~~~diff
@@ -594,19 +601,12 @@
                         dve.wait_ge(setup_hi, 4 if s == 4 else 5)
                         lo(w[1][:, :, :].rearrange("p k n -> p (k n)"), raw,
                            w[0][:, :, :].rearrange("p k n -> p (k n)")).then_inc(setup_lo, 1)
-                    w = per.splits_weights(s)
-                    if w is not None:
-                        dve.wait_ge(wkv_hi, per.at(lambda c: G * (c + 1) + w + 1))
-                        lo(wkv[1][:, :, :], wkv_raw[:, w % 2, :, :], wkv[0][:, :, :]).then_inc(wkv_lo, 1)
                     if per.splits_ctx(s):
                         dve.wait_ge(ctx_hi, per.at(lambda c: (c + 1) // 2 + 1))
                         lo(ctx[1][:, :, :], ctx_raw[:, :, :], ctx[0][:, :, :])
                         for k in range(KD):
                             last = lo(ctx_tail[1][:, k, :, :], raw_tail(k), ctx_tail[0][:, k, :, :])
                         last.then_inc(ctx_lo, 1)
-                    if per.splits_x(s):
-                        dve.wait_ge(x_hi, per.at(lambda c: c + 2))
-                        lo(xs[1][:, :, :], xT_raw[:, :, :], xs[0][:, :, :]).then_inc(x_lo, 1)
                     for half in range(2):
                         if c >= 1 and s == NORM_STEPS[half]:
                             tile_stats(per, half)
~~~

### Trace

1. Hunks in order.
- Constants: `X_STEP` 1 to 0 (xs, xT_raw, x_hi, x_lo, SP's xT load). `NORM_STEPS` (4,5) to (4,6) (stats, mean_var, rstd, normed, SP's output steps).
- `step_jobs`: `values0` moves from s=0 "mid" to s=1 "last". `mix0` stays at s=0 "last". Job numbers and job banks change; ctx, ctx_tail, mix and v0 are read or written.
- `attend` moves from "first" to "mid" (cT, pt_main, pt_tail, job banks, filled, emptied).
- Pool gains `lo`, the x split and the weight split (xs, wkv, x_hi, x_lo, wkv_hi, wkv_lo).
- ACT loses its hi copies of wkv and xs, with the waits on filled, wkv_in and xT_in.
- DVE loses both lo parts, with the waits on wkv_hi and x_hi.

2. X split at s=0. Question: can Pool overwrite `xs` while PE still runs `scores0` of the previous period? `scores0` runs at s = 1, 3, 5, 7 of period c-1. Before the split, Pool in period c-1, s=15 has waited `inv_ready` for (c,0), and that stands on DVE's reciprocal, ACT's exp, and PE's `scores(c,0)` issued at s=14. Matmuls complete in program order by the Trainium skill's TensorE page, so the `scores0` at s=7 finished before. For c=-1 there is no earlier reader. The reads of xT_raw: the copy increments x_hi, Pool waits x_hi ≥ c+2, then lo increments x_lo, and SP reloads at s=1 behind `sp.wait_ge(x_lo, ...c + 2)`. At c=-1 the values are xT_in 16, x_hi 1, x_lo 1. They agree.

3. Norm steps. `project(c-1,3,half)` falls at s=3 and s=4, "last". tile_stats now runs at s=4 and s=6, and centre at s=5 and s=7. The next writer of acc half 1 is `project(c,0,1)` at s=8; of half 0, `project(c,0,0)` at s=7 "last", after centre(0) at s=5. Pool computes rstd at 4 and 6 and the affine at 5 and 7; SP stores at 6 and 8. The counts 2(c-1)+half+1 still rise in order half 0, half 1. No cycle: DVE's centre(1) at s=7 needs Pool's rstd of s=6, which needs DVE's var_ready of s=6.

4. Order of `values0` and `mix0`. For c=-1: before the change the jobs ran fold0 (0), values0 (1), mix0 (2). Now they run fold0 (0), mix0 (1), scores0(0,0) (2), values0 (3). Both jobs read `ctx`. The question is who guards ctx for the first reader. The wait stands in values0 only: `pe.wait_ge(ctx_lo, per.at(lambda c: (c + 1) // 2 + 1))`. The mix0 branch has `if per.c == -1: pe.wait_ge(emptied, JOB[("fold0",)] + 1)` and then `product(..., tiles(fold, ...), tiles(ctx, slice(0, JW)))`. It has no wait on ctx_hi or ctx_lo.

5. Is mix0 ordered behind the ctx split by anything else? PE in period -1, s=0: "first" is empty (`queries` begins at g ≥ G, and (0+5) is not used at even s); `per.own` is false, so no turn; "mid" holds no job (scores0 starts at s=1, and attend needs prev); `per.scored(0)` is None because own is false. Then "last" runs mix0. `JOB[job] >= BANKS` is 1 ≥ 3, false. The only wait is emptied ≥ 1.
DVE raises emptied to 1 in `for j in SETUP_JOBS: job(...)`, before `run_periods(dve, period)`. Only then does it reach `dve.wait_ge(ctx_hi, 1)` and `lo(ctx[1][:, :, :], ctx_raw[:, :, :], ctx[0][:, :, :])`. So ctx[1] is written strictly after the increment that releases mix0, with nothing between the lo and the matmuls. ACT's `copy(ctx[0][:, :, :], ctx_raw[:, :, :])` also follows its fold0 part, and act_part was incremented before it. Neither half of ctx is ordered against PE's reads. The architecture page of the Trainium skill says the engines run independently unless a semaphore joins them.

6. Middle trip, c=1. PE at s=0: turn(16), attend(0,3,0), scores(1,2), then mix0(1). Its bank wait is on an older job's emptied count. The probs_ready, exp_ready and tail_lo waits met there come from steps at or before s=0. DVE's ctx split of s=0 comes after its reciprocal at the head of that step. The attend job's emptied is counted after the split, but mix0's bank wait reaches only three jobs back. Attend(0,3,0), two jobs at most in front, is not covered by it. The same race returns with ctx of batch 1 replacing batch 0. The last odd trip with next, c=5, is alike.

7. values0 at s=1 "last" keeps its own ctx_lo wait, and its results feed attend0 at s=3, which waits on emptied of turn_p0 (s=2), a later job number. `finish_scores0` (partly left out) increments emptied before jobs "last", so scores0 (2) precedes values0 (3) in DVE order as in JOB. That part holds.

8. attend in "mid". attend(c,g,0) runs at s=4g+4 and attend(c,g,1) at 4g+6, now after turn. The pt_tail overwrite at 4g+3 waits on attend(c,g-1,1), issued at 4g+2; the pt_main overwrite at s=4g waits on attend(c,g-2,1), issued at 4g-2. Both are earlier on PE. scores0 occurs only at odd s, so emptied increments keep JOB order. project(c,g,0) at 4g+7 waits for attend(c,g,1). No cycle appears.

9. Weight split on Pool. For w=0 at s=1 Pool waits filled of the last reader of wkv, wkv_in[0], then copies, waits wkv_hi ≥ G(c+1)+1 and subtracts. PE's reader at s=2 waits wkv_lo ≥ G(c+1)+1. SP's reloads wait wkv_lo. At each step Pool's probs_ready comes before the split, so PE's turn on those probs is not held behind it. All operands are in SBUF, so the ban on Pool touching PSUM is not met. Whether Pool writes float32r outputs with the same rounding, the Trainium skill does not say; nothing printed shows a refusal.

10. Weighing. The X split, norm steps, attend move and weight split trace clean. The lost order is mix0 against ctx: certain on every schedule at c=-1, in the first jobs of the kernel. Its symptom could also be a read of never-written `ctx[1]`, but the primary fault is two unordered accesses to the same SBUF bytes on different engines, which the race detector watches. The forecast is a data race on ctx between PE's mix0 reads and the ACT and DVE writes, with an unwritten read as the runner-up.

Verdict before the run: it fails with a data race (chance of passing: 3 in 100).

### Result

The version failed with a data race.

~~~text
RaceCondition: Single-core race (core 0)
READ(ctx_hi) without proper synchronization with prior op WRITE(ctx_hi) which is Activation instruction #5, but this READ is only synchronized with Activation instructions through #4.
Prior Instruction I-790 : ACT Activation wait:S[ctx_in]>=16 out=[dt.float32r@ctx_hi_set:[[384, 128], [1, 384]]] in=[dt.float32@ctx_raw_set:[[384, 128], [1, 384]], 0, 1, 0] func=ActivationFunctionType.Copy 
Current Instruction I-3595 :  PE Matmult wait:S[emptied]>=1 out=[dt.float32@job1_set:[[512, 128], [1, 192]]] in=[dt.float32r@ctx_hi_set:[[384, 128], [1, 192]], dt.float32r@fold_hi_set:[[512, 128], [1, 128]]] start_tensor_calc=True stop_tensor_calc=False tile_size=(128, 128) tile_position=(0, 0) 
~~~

_ _ _

Your answer should consist only of the lines above between the line holding "READ(ctx_hi) without proper" and the line holding "Prior Instruction I-790", inclusive, each transcribed exactly.

[Task output]
READ(ctx_hi) without proper synchronization with prior op WRITE(ctx_hi) which is Activation instruction #5, but this READ is only synchronized with Activation instructions through #4.
Prior Instruction I-790 : ACT Activation wait:S[ctx_in]>=16 out=[dt.float32r@ctx_hi_set:[[384, 128], [1, 384]]] in=[dt.float32@ctx_raw_set:[[384, 128], [1, 384]], 0, 1, 0] func=ActivationFunctionType.Copy 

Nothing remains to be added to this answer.